EU diplomats are demanding further concessions from London, including delaying Britain’s right to bring in strict new immigration controls immediately after Brexit day, in exchange for a transition period that would save the U.K. from a Brexit cliff edge.
The demands are reflected in new draft negotiating directives aimed at setting the parameters for a transition period after the U.K.’s official exit date in March 2019.
In the draft, obtained by POLITICO, EU diplomats have proposed extending the deadline by which EU citizens living in Britain can claim a special residency status to the EU’s preferred end for the transition of December 31, 2020 — 21 months after the U.K.’s official withdrawal date.
By effectively delaying an end to freedom of movement between the EU27 and the U.K., the proposals would block the U.K.’s ability to introduce new immigration controls on EU migrants until that date.

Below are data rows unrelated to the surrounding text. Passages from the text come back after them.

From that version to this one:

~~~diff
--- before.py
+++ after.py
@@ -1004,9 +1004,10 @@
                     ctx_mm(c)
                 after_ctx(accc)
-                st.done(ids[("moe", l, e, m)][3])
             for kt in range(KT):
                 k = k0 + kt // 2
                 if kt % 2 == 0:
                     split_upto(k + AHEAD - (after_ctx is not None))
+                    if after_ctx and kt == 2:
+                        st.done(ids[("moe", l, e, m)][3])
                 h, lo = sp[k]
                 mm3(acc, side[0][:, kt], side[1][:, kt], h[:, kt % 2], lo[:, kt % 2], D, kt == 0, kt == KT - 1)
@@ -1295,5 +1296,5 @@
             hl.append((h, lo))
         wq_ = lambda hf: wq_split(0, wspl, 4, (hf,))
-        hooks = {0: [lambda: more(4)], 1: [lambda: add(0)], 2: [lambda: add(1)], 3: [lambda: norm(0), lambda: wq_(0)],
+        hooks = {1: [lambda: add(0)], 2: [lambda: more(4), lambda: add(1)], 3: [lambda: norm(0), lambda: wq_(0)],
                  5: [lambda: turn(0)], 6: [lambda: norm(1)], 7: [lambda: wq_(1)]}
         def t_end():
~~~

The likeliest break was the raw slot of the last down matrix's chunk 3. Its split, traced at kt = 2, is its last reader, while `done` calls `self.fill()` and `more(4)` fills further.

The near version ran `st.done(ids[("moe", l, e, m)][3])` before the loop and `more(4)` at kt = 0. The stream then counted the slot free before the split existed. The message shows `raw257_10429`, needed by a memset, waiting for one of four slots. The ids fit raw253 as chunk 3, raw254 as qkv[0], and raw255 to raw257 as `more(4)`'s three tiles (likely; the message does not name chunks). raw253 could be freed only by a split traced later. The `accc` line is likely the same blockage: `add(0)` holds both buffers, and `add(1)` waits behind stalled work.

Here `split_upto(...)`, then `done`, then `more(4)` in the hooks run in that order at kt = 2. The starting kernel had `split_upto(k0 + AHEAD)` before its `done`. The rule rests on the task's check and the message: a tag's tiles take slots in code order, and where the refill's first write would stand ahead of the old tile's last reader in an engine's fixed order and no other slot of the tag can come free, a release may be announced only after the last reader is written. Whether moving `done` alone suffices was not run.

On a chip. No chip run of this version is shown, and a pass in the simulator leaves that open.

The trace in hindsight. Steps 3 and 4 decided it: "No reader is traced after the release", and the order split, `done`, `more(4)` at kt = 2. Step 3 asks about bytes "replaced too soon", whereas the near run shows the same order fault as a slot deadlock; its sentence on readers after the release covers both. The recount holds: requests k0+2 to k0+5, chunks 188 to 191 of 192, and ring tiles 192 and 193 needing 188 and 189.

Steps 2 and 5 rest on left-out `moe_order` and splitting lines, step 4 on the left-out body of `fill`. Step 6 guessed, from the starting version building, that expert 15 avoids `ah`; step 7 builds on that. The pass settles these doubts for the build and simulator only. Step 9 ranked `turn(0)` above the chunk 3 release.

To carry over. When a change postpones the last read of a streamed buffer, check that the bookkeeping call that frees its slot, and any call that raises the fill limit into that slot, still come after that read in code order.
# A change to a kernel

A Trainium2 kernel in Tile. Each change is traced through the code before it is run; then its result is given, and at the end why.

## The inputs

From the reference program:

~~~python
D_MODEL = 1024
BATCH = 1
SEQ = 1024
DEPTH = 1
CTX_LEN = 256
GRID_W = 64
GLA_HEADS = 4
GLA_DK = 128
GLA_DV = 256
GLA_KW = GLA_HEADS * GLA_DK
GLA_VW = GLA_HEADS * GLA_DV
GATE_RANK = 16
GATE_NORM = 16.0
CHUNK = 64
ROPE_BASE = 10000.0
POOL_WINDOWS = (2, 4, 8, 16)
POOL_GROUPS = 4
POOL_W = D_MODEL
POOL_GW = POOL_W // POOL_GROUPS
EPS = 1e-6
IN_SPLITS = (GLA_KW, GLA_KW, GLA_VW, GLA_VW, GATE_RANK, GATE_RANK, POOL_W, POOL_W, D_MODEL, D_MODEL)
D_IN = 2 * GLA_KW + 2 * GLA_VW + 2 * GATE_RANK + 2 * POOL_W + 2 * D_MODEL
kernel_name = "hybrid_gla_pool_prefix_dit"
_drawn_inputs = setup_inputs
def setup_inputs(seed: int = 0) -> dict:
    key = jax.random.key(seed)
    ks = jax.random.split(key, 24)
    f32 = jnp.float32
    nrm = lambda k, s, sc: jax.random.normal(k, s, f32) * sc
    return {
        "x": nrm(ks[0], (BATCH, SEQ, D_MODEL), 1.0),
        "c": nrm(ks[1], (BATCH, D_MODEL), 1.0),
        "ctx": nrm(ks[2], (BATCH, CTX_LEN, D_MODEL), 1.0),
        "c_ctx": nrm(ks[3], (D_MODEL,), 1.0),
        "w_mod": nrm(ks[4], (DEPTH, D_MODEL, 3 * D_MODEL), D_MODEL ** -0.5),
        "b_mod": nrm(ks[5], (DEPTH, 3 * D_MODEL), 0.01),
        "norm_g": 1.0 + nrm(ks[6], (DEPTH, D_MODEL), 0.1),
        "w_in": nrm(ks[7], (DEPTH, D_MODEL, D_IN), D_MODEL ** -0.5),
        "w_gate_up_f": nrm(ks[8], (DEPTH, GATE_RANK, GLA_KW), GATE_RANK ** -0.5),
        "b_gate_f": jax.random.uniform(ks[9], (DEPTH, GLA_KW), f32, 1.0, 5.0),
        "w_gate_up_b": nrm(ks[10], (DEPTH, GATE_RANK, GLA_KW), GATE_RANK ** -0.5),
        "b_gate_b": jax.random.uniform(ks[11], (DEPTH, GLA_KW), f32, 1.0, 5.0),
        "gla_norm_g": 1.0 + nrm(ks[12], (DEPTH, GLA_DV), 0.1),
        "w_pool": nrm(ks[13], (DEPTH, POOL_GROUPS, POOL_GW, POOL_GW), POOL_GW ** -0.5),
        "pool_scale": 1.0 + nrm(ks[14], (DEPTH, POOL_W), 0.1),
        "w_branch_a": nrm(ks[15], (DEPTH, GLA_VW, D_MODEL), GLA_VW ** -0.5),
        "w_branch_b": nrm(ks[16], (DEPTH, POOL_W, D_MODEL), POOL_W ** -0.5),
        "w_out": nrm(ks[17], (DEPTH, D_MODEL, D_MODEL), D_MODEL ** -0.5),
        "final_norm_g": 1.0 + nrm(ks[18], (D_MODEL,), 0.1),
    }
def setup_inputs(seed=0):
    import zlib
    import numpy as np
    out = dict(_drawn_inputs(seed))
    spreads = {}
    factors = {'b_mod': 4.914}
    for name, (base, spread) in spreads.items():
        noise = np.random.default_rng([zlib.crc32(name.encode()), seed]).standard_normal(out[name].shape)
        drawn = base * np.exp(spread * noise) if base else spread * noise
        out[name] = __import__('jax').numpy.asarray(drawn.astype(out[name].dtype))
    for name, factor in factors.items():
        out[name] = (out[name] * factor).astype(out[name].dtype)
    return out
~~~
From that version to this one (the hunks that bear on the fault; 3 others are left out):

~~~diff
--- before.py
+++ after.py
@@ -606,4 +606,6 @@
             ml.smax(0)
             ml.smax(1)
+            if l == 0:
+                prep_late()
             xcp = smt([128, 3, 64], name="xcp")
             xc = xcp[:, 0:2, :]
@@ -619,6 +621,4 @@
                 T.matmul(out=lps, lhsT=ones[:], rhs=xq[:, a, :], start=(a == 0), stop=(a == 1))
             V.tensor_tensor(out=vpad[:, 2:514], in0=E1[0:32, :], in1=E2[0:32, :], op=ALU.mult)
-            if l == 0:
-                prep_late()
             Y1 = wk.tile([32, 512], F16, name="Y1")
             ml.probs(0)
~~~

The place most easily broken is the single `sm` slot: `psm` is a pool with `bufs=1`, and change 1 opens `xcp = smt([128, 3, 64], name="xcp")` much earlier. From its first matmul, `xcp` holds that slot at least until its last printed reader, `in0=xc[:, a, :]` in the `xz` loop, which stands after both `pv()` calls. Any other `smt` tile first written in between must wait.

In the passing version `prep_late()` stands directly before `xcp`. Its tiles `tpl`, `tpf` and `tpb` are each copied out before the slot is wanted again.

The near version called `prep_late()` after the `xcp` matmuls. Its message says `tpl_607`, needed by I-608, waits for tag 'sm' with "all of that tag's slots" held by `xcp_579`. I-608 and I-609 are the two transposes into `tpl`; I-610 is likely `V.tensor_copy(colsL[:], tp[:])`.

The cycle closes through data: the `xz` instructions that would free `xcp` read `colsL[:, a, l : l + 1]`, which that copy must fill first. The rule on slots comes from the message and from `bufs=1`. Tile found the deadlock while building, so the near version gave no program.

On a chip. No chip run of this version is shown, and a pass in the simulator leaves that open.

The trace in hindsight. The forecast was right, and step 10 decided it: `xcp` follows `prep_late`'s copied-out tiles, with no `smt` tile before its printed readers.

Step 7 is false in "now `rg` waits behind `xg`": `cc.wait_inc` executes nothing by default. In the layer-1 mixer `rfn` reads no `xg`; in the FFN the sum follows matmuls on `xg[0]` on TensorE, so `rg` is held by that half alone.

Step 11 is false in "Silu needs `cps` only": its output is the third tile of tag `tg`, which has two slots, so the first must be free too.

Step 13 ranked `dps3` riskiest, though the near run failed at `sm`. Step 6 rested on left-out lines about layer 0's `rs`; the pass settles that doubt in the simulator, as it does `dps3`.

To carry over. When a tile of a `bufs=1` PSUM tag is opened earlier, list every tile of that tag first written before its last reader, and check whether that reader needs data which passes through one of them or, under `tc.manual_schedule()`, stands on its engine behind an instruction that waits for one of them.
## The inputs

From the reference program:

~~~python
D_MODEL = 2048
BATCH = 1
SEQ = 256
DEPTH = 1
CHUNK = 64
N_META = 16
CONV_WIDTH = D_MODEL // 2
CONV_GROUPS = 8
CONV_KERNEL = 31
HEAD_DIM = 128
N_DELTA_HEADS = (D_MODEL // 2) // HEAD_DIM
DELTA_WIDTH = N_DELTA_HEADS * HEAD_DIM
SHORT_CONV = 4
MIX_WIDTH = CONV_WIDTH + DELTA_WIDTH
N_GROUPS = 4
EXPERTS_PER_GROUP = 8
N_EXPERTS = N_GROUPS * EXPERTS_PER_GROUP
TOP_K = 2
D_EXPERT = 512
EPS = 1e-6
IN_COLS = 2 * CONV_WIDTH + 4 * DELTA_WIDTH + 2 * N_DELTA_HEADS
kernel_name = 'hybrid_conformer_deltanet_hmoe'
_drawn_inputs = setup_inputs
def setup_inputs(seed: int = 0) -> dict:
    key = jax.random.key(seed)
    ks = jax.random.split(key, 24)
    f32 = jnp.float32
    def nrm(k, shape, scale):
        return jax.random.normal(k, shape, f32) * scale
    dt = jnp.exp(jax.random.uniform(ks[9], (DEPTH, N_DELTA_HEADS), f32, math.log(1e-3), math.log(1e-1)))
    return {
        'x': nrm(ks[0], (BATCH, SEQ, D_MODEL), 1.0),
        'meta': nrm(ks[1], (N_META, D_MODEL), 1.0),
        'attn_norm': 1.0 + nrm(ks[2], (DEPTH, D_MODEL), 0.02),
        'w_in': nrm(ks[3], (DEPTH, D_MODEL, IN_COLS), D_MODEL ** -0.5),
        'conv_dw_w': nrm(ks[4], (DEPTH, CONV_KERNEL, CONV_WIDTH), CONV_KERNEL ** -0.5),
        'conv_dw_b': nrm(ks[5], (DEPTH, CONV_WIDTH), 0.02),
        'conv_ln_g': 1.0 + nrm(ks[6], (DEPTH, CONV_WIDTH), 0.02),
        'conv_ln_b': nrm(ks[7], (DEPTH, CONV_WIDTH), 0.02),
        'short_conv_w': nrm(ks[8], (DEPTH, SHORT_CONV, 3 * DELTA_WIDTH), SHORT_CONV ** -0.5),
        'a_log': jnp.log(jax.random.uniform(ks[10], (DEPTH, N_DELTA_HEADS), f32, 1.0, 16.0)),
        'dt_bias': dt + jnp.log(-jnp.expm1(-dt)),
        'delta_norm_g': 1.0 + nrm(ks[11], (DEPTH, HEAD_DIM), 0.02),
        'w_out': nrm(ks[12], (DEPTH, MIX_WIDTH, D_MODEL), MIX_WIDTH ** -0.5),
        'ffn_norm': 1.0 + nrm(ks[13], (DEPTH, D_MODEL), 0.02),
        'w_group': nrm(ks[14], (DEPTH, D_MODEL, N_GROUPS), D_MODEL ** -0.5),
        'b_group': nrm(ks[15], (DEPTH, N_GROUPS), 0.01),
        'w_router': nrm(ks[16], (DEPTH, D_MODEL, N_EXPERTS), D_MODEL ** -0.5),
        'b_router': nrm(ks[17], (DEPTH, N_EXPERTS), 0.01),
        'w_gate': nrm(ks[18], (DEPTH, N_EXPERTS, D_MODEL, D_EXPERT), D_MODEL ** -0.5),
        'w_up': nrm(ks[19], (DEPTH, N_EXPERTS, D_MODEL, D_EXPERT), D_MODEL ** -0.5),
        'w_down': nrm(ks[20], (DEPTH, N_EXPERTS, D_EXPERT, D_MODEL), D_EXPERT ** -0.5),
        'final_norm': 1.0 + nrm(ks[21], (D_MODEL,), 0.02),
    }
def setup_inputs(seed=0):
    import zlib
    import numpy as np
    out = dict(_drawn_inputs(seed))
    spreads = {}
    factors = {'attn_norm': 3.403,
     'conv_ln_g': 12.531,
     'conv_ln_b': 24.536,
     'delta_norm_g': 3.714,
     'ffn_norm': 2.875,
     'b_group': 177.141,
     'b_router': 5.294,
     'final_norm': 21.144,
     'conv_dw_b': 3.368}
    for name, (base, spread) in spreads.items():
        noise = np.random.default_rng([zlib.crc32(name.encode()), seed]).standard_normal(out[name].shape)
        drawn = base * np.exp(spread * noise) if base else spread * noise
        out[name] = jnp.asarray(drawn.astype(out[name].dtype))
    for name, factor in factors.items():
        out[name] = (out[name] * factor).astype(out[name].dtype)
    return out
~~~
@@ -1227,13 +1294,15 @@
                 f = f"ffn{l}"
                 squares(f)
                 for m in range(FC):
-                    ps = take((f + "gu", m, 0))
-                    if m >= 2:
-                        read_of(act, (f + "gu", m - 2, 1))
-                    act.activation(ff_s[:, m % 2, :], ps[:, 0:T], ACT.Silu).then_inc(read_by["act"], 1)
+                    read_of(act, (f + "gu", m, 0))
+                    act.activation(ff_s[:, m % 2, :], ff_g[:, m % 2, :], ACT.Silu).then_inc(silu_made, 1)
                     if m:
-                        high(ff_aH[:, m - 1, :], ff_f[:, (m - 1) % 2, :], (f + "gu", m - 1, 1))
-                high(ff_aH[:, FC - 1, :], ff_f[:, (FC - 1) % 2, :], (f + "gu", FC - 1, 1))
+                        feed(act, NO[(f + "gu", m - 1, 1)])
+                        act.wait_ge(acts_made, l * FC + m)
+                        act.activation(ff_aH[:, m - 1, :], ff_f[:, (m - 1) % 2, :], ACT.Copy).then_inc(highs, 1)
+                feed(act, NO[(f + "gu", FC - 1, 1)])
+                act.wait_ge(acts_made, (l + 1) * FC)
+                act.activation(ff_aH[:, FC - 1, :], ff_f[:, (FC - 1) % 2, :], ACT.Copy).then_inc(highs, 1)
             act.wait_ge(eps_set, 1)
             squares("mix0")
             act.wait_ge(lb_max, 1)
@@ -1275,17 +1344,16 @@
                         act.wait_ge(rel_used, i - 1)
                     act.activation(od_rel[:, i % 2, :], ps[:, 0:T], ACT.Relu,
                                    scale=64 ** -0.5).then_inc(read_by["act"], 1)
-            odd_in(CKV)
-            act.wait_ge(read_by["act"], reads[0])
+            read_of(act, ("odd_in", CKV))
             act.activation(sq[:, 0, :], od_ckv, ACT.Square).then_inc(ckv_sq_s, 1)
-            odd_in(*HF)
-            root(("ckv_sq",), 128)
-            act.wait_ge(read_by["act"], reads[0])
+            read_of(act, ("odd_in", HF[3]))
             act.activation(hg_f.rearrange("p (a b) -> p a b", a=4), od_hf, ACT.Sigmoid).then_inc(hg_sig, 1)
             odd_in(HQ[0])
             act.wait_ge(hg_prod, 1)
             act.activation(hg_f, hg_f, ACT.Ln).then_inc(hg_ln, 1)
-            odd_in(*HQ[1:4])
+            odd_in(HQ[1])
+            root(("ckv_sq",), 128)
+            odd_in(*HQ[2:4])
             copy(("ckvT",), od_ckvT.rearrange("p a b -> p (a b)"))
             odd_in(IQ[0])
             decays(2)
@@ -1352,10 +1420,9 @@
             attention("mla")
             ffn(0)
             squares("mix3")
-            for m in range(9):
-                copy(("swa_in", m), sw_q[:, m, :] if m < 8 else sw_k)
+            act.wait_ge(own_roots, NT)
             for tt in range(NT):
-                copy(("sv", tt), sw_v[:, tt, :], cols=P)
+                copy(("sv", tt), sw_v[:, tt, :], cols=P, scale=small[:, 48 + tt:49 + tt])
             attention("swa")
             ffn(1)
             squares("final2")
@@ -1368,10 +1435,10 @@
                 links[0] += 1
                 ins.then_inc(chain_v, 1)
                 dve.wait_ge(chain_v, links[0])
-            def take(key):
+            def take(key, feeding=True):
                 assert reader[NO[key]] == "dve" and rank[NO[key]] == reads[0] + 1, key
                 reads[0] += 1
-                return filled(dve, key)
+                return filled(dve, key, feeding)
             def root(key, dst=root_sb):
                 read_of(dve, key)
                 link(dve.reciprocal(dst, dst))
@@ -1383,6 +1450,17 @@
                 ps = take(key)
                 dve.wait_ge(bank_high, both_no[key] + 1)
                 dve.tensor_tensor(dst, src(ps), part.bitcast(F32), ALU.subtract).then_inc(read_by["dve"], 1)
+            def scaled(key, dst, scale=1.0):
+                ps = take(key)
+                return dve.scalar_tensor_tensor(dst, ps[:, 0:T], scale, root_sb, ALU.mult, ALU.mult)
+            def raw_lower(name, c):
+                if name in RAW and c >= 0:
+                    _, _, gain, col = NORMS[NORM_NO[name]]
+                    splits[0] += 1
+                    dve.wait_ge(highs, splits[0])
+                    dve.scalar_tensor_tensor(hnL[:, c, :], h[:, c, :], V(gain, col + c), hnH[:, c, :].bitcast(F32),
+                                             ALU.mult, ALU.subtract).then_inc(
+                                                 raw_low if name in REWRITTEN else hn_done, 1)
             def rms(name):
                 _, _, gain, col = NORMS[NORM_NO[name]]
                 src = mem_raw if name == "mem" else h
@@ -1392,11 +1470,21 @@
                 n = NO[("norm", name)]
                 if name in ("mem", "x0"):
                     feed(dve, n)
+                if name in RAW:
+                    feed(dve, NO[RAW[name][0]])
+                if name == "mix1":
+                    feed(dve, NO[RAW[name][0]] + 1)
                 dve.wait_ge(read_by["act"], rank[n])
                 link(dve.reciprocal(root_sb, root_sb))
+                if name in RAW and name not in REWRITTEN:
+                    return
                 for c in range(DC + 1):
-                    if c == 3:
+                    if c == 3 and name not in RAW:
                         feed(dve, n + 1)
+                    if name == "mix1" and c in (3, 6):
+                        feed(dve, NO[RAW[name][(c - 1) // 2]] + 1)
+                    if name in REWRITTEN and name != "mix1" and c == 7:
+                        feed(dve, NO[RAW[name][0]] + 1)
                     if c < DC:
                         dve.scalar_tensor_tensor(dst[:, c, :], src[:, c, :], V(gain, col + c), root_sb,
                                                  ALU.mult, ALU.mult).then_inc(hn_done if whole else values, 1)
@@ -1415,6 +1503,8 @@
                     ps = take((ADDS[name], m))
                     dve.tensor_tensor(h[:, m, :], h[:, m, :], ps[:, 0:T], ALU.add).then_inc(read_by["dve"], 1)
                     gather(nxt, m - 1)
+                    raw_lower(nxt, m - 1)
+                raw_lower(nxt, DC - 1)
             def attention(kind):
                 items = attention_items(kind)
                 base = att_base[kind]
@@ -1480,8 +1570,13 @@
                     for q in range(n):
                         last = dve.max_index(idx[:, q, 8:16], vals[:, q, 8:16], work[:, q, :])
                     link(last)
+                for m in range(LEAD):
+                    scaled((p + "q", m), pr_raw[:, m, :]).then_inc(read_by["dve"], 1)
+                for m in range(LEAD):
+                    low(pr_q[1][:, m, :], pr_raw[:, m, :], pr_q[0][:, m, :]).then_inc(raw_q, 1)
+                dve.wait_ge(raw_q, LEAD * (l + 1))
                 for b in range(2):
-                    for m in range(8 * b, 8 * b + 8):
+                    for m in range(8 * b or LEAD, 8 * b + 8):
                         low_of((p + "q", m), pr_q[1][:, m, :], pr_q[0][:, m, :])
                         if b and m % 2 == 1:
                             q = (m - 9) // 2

The tougher stance signaled in the draft risks making it harder for Prime Minister Theresa May to sell a deal at home, where she is still hostage to a faction of Brexiteer Conservative MPs and to the Northern Irish Democratic Unionist Party, which props up her government and also takes a tougher line on Brexit.
A U.K. government official close to the negotiation declined to comment. The European Commission and Council did not respond to a request for comment.
A senior Brexit-supporting Conservative MP, speaking on condition of anonymity, warned that the EU’s new demand “might very well be a deal breaker.” Immigration was a key part of the offer to voters from the Leave campaign during the EU referendum.
“I would very much hope that this is not the final position, since it makes a ‘no deal’ outcome all the likelier,” the MP said. “Also the hardening of their position on trade deals isn’t helpful. If we leave without an agreement, it’ll cause them problems with third countries.”
The broader window for citizens and family members to claim the special protections (called “settled status”) is just one of several tougher conditions for a transition deal that were included in the new draft of the negotiating directives. But the change of date would cut both ways — U.K. citizens living in the EU would also have their rights extended.
Such directives are subject to a near-constant process of revision up until they are approved by ministers or directly by the European Council, and they could well change again before a key meeting of the EU’s General Affairs Council on January 29, at which they are expected to receive final sign off.
The directives tighten language making clear that during the transition, the U.K. will still be bound by the EU’s international agreements, and emphasizing that “the United Kingdom may not become bound by international agreements entered into in its own capacity in the fields of competence of [European] Union law, unless authorized to do so by the [European] Union.”
Brussels is in an extremely strong bargaining position when it comes to the transition arrangements given the potential damage to British businesses and the overall U.K. economy of a cliff-edge scenario — and the pressure the U.K. government is coming under from businesses to secure a quick deal. But the EU27’s demand to revisit terms of the Phase 1 divorce agreement potentially opens up Brussels to charges of negotiating in bad faith.
The initial terms of the divorce accord were clinched just over a month ago, and involved a flurry of 11th-hour negotiations with May’s direct involvement. That Phase 1 agreement included terms that many supporters of Brexit regarded as steep and undesirable concessions, particularly on the financial settlement by which the U.K. will continue contributing to the EU budget as if it were a member.